Apache Arrow includes a large number of types, ranging from primitive ones (fixed-length and variable-length) to complex and nested types (list, struct, map), all the way to user-defined types and extensions that have become standards within the user community, such as GeoArrow11. In addition, the format integrates several techniques typical of columnar formats, such as dictionary encoding and run-length encoding, and takes advantage of modern CPU architectures by using parallelization (SIMD) and optimizing memory usage, as described earlier.
Apache Arrow Inter-Process Communication (IPC) represents the protocol layer that allows Apache Arrow to transfer data between processes and systems while preserving the same in-memory representation, avoiding costly conversions12. The fundamental unit of this exchange is the RecordBatch, that is, as already discussed, an ordered collection of columns (arrays), all of the same length but potentially of different types, described by a shared schema. The IPC protocol organizes communication as a unidirectional stream of binary messages - mainly Schema, RecordBatch, and DictionaryBatch - encapsulated in a format that separates metadata and data: the former, serialized via FlatBuffers, fully describes structure, types, and buffer positions; the latter contains the actual memory blocks, aligned and organized so that they can be reconstructed through simple pointer arithmetic, without copying. This design is what enables the zero-copy paradigm: the receiver can interpret the data by reading only the metadata and directly accessing the underlying buffers.
Within IPC, however, Arrow distinguishes between two different modes, designed for different needs. The streaming format is intended for the sequential transfer of data: the stream begins with a Schema valid for all subsequent batches, followed by any DictionaryBatch messages and by the RecordBatches, which may also be interleaved. In this case, the reader consumes messages one after another, checking each time whether the stream continues and what the size of the next message is; the end may be explicitly signaled with an end-of-stream marker or simply by closing the channel.
The file format, by contrast, is defined as an extension of the stream format but adds a structure designed for persistence and random access. The file begins and ends with the magic string ARROW1 and, in addition to the sequence of messages equivalent to the stream, contains at the end a footer with a redundant copy of the schema and, above all, with offsets and sizes of the data blocks. This element significantly changes how the format is used: while in streaming the batches must be read in sequence, in a file the reader can jump directly to the desired block, obtaining random access to individual record batches without having to scan all the preceding content. This format was introduced for cases in which there is a need to save intermediate data artifacts, and not specifically for long-term storage.
In addition, IPC integrates optional mechanisms such as buffer compression (for example LZ4 or ZSTD, applied independently to each buffer), support for custom application metadata, and the management of extension types, which make it possible to enrich standard Arrow types with domain-specific semantics without losing interoperability.

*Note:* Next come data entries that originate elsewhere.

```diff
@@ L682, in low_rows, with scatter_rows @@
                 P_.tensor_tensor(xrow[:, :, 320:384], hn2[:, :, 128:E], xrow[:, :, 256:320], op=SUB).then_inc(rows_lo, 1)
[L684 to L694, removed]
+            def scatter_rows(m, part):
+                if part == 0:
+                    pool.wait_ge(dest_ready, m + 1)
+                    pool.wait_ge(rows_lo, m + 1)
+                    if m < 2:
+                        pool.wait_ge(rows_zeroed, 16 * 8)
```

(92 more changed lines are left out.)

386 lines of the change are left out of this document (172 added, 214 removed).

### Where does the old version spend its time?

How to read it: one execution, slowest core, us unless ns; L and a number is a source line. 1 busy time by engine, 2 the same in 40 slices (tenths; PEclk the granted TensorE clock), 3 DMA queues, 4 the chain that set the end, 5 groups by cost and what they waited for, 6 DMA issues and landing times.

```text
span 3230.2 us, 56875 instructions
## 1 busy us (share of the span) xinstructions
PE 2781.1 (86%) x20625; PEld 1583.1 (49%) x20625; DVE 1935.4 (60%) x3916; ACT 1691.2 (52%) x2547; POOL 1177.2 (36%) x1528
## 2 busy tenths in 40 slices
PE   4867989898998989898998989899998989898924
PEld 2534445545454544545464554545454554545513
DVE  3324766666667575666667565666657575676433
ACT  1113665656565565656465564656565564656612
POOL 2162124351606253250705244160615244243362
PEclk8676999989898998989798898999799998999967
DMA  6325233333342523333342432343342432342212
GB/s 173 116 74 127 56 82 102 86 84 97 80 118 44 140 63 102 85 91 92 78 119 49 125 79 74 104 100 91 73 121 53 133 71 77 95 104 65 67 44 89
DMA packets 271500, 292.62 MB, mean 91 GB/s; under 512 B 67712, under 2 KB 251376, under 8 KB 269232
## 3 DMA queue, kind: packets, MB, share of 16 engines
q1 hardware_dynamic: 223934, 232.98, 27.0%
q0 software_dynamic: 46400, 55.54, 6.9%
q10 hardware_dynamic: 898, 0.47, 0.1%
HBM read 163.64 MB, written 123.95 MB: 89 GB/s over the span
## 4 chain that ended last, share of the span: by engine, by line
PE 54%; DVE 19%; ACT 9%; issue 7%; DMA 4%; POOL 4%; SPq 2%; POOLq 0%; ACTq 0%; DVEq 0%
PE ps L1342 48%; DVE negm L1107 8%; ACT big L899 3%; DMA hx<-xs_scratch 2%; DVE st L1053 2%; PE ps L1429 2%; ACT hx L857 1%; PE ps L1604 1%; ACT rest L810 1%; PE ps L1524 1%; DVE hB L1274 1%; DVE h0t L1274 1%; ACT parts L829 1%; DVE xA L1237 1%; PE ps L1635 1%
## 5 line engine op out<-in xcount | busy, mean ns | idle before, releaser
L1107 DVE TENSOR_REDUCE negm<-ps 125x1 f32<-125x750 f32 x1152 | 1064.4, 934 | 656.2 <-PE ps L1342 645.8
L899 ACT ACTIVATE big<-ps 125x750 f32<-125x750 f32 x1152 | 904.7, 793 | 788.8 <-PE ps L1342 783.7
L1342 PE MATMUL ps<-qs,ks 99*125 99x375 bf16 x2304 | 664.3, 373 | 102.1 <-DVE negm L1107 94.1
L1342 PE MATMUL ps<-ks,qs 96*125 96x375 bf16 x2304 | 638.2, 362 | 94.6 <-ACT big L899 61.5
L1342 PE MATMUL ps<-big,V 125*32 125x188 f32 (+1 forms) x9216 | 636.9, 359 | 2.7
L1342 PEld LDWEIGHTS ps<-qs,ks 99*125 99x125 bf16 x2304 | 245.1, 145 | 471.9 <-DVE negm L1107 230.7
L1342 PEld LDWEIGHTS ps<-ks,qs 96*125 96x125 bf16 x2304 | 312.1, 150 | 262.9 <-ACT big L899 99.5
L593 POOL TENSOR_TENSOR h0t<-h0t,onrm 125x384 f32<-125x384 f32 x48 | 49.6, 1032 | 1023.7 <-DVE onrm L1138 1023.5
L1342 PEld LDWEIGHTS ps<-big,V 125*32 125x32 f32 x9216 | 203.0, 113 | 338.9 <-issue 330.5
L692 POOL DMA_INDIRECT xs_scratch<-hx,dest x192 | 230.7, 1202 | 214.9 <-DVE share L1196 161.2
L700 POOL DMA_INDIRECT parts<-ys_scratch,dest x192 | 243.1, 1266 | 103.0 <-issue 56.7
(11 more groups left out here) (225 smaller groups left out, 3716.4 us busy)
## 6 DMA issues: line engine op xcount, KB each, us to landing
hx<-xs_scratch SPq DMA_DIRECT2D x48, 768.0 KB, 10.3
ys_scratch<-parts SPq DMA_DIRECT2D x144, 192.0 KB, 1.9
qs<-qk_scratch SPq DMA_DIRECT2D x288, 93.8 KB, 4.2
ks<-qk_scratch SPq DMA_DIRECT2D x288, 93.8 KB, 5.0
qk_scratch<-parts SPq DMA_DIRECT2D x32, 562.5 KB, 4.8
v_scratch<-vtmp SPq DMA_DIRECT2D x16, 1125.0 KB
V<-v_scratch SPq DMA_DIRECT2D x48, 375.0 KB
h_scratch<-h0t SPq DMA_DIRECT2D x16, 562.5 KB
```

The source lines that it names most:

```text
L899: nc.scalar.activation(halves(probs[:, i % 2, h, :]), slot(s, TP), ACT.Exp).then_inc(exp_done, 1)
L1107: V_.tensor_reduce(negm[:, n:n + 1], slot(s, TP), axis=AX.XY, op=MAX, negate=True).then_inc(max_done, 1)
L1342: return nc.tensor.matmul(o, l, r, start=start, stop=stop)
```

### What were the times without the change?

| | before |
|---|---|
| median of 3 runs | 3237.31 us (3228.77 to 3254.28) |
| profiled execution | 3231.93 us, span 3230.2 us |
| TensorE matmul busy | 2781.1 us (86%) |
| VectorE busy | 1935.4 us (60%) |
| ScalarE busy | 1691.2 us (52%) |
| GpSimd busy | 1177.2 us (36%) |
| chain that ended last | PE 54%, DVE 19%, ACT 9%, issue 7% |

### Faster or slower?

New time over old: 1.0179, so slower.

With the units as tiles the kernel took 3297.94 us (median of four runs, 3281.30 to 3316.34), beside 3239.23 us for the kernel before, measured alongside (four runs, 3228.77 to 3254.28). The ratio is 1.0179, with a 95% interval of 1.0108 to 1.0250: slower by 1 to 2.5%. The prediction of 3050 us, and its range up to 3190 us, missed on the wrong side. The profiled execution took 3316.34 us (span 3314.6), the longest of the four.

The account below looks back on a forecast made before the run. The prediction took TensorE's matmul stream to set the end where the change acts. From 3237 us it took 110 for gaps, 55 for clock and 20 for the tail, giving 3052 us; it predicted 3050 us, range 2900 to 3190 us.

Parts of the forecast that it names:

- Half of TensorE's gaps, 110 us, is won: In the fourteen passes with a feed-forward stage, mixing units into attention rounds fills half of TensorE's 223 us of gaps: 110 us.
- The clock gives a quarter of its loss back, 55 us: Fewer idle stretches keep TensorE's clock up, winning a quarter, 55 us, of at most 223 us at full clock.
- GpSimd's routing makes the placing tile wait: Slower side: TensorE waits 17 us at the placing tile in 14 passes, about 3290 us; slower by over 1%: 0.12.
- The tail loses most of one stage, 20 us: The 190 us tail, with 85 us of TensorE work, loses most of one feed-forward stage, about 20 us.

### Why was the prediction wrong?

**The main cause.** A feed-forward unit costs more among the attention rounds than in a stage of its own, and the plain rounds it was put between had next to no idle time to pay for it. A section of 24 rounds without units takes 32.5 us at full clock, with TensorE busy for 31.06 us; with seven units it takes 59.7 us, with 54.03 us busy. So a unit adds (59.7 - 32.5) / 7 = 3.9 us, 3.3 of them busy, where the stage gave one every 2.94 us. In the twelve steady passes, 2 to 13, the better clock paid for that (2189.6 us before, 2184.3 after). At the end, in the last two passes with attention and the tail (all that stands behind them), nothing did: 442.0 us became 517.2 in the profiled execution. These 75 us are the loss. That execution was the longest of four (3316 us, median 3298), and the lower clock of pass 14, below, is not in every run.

Within the Apache Arrow ecosystem, Arrow Flight represents the high-performance communication layer designed to transfer Arrow-formatted data across distributed systems13. It is an RPC framework built on top of gRPC and based on Arrow’s IPC format, enabling direct exchange of streams of record batches without the costly intermediate serialization/deserialization steps. Unlike traditional APIs oriented around objects or rows, Flight operates natively on columnar streams, enabling efficient and parallelizable transfers.
The interaction model is centered around several key concepts. Datasets are identified through a FlightDescriptor, which can represent either a path (for example a file or table) or an arbitrary command (such as a SQL query). Through calls such as GetFlightInfo, the client obtains a logical description of the dataset in the form of FlightInfo, which includes metadata (schema, estimated size) and above all a list of endpoints. Each endpoint represents a portion of the data and contains the information needed (location and ticket) to retrieve it through the DoGet call. This design naturally enables parallelism, distribution, and load balancing, because the client can download different endpoints in parallel, even from different servers. For more complex cases, Flight also supports uploads (DoPut) and bidirectional communication (DoExchange), making it possible to implement data processing pipelines directly over the RPC channel.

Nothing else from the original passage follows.